«Думаю, на всё уйдет от года-полутора до семи, а то и десяти лет. Речь идёт о полном достижении той цели, когда Украина, то, что от неё останется, будет находиться в состоянии Белоруссии»

Пётр Акопов – обозреватель РИА «Новости» (Москва)

***

– Пётр, хочу поговорить с вами о российской спецоперации на Украине. Вы больше меня в теме и умеете давать ответы даже на те вопросы, по которым российские политики, военные и дипломаты высказываются путано и неубедительно. Откуда-то вы эти ответы знаете. Первый вопрос такой: сможете объяснить казахстанским читателям, почему, если спецоперация идет успешно, до сих пор продолжаются обстрелы Донецка? Эти ракеты, эти снаряды не только убивают мирных людей, но и наносят российской стороне огромный моральный урон.

Пётр Акопов– «Операция идет успешно» это формулировка, которую применяет власть в первую очередь для того, чтобы успокоить население, чтобы подчеркнуть: операция не закончится «просто так», оттого, что идут переговоры, или какие-то будут уступки, или Россия отступит от своих целей. Это подтверждение того, что настрой на выполнение целей операции никуда не ушёл.

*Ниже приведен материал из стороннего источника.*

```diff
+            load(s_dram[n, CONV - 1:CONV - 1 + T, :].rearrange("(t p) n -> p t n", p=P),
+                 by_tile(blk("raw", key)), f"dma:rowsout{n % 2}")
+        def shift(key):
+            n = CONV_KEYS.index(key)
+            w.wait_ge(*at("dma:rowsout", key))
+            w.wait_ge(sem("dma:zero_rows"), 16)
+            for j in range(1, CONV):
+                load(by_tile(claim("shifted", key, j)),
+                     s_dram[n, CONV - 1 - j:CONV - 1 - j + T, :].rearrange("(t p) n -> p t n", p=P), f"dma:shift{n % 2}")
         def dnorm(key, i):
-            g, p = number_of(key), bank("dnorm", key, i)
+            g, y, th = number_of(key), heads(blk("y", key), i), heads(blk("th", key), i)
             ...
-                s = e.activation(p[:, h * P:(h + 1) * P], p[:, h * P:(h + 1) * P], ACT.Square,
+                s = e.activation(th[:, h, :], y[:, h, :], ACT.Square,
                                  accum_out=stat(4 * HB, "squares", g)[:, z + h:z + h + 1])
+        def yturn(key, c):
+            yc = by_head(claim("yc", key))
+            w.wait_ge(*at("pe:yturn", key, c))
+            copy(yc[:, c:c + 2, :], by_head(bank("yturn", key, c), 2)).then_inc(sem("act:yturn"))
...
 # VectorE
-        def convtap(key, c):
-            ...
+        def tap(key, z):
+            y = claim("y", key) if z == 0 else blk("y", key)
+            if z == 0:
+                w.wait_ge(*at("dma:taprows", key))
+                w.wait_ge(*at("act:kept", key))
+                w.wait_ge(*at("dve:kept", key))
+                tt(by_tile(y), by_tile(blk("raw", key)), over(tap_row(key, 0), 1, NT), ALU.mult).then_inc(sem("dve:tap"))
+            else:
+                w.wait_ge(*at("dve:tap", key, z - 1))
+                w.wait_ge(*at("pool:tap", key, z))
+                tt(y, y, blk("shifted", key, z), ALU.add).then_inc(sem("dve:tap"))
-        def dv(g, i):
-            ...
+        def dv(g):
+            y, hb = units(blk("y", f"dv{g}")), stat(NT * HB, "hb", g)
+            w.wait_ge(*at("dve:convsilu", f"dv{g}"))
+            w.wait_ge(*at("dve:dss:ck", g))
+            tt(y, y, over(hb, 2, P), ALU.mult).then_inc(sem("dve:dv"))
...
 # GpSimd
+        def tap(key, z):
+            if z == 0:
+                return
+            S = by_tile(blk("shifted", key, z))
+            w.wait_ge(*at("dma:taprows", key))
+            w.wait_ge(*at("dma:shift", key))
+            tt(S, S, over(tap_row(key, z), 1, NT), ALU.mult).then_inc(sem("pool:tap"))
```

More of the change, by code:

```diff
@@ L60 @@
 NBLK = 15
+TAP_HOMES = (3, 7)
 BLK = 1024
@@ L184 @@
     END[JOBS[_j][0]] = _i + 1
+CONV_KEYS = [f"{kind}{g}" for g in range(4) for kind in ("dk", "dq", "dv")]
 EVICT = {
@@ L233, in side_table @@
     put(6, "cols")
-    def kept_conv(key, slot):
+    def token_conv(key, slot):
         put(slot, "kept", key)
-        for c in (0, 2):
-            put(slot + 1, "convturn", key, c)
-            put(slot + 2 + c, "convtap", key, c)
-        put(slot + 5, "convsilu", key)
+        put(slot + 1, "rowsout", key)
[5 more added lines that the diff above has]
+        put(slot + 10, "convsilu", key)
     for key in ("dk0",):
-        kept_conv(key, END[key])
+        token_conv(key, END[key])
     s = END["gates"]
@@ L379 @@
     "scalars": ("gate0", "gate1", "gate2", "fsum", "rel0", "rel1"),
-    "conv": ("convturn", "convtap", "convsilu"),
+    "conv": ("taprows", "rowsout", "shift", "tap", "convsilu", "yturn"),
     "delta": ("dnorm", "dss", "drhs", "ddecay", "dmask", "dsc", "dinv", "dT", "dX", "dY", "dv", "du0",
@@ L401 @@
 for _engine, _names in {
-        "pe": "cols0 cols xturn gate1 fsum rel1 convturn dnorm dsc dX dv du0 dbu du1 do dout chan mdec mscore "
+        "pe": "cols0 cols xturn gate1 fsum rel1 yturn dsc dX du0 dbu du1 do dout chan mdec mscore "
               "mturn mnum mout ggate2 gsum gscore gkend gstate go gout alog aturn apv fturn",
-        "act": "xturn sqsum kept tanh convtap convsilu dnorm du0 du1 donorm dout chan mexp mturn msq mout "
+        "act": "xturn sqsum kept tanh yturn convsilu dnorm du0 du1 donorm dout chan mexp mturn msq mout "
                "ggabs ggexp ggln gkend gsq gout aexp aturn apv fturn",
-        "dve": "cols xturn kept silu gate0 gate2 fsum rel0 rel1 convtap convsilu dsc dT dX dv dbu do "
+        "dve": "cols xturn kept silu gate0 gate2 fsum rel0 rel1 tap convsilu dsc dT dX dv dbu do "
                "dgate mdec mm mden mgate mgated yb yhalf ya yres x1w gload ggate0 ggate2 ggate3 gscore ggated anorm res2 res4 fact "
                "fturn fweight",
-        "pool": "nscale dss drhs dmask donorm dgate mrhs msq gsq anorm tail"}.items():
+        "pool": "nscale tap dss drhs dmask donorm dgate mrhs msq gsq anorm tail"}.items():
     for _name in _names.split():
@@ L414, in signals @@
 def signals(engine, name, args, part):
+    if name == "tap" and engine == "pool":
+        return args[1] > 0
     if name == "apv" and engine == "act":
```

Успеха нет, но нет и провала. Вообще, по отношению к чему измеряется успех? Если говорить о том, что был вариант – капитуляция украинской армии, быстрое падение украинской власти, то, конечно, успеха в этом понимании нет. Но я исхожу из того, что этот вариант не был единственным для российской власти. И она принимала решение о вводе войск на Украину, исходя из нескольких вариантов. Из того, что возможны несколько вариантов. И неуспех самого оптимального для России варианта не означает неуспех всей операции. Об успехе операции можно говорить после её завершения. То, что она идет тяжело, кроваво, большой ценой для России, это понятно. Но эта цена, эта тяжесть и ошибки, которые были вначале, особенно в первые недели, они не означают, что Россия готова отказаться от целей операции. Это самое важное, мне кажется. При том, что мы не просто наделали много ошибок, но и проявили очень много неготовности к тому, что получилось в реальности. Но Россия не отступится от своих целей.

– Спецоперация идёт три с половиной месяца, даже больше, но обстрелы Донецка продолжаются.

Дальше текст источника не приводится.